First Amendment to Executive Agreement, dated January 23, 2020, between Penn National Gaming, Inc. and William J. Fair
FIRST AMENDMENT TO
THIS FIRST AMENDMENT TO EXECUTIVE AGREEMENT (“Amendment”) is made effective the 23rd day of January, 2020 (the “Effective Date”) by and between Penn National Gaming, Inc., a Pennsylvania corporation (the “Company”), and William J. Fair, an individual (“Executive”), with respect to the following facts and circumstances:
The Company and Executive entered into an Executive Agreement on September 24, 2019 (the “Agreement”).
The Company and Executive desire to amend the Agreement pursuant to the terms set forth herein.
NOW, THEREFORE, in consideration of the mutual promises, covenants and agreements set forth herein, the parties hereto agree as follows:
1. As of the Effective Date, Article 1, Section 1.1 of the Agreement (Duties and Responsibilities) is hereby deleted in its entirety and replaced with the following new Article 1, Section 1.1:
“1.1. Duties and Responsibilities. Executive shall continue to serve as Executive Vice President and Chief Financial Officer of the Company until March 3, 2020 and shall perform all duties and accept all responsibilities incident to such position as may be reasonably assigned to him by the Chief Executive Officer of the Company or the Board of Directors of the Company. On March 3, 2020, Executive shall be employed as an Executive Advisor of the Company until March 31, 2020.”

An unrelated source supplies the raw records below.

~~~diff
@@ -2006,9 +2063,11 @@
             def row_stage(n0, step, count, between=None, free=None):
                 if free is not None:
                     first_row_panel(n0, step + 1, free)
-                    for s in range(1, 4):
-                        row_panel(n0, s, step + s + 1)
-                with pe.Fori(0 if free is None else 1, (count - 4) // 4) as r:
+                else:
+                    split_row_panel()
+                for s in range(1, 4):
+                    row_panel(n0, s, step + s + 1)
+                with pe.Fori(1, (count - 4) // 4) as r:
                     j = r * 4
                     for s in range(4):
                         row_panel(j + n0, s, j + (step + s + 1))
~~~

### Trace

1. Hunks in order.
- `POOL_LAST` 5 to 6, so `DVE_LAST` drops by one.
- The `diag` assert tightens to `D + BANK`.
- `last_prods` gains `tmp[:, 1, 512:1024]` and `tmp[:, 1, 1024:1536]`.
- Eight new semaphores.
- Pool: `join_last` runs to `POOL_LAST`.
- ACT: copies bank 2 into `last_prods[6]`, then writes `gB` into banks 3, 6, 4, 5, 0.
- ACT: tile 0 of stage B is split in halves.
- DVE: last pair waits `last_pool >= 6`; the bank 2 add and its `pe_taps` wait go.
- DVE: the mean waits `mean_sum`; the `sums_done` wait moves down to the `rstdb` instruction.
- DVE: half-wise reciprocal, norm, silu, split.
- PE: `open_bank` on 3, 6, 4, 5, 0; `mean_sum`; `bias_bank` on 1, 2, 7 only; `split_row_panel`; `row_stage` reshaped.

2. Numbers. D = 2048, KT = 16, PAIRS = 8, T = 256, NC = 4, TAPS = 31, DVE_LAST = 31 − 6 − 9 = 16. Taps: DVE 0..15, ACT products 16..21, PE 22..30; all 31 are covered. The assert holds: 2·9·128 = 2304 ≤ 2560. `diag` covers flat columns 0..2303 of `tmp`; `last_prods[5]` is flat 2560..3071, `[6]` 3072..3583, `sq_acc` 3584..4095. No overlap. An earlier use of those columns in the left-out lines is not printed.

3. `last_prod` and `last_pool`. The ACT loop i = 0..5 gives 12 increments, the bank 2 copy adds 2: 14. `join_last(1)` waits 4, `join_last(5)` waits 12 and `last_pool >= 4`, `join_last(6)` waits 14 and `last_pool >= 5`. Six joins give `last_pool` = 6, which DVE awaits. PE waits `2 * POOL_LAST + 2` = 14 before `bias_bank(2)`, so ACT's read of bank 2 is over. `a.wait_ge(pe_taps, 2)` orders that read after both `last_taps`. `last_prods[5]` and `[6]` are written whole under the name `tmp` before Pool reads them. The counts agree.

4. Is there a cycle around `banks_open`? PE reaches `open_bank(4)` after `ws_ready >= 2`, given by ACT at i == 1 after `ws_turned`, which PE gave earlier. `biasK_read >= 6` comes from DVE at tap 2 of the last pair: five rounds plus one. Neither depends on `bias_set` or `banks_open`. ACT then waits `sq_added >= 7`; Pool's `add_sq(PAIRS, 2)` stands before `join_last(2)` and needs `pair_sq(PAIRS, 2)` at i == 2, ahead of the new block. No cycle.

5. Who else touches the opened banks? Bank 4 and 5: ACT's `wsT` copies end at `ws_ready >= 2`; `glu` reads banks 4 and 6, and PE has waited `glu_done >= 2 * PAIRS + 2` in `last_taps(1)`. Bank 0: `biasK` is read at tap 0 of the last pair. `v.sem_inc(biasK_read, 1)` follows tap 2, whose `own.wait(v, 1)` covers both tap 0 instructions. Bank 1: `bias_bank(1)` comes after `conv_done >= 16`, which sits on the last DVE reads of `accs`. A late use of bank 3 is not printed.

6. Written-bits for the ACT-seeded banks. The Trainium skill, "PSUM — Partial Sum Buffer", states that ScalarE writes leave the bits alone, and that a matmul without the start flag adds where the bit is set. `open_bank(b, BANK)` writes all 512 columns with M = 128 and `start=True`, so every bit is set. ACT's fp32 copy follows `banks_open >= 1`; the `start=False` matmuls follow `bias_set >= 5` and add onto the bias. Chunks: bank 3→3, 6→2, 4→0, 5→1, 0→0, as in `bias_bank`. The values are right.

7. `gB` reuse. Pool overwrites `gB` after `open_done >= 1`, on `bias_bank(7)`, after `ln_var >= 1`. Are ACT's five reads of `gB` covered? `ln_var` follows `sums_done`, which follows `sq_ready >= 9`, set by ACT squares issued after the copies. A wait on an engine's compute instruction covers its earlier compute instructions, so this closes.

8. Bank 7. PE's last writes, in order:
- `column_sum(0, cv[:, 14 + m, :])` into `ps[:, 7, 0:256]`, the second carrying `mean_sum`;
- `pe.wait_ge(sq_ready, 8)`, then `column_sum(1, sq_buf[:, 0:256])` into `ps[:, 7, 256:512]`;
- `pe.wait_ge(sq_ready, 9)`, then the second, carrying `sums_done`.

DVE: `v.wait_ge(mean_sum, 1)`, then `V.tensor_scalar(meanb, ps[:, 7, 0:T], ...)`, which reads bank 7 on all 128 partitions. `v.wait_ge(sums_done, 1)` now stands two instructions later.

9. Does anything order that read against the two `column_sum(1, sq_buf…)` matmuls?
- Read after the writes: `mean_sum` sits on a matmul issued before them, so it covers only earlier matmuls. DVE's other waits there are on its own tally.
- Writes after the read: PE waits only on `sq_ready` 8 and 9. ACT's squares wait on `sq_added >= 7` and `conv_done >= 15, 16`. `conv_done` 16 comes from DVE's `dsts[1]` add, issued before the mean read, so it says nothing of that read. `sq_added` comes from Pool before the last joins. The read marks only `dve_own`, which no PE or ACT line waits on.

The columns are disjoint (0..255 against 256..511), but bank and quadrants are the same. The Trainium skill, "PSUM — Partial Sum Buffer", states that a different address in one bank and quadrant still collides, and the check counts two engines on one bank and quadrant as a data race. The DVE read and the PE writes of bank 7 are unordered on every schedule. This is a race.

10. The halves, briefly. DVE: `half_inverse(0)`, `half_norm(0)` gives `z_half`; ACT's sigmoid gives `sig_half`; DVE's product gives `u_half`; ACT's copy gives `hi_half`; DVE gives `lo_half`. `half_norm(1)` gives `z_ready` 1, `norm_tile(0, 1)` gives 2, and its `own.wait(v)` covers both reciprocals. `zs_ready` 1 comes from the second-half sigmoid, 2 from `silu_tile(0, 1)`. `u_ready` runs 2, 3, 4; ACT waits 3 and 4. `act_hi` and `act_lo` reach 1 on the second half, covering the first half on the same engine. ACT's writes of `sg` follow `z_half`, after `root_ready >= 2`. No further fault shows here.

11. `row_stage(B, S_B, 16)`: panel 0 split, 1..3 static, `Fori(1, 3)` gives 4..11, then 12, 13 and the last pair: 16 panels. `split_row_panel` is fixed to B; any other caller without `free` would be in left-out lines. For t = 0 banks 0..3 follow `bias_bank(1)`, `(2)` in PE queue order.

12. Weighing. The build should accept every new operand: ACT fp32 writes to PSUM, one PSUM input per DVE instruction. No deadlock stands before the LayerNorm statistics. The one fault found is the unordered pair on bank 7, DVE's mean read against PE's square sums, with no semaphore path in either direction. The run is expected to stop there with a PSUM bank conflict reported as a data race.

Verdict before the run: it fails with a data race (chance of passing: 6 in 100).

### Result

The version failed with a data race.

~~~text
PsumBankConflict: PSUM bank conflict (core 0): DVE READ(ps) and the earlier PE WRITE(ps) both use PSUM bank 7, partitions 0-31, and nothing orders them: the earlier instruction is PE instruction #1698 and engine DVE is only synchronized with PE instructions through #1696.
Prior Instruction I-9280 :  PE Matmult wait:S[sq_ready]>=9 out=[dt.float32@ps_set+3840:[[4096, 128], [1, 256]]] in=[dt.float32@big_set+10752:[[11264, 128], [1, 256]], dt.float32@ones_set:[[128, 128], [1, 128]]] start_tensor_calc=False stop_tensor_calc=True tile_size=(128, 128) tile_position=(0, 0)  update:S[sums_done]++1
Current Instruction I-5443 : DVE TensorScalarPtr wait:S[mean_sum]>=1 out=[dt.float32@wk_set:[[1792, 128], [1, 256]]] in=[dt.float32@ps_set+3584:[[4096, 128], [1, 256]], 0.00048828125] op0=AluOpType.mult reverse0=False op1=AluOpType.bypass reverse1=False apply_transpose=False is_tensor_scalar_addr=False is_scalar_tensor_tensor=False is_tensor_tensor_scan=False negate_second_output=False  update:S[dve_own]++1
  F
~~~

2. As of the Effective Date, Article 1, Section 1.2 of the Agreement (Term) is hereby deleted in its entirety and replaced with the following new Article 1, Section 1.2:
“1.2 Term. The term of this Agreement shall begin on the Effective Date and shall terminate on March 31, 2020 (the “Term”) or the termination of Executive’s employment with the Company; provided, however, notwithstanding anything in this Agreement to the contrary, Sections 6 through 24 shall survive the termination of Executive’s employment with the Company. On March 3, 2020, Executive shall be deemed to have resigned from all officer, director, manager member or other such positions with the Company or its affiliates or subsidiaries.”
3. Except as modified herein, all other terms of the Agreement shall remain in full force and effect. In the event of a conflict between the terms of the Agreement and this Amendment, the terms of this Amendment shall apply. No modification may be made to the Agreement or this Amendment except in writing and signed by both the Company and Executive.
[SIGNATURES APPEAR ON THE FOLLOWING PAGE]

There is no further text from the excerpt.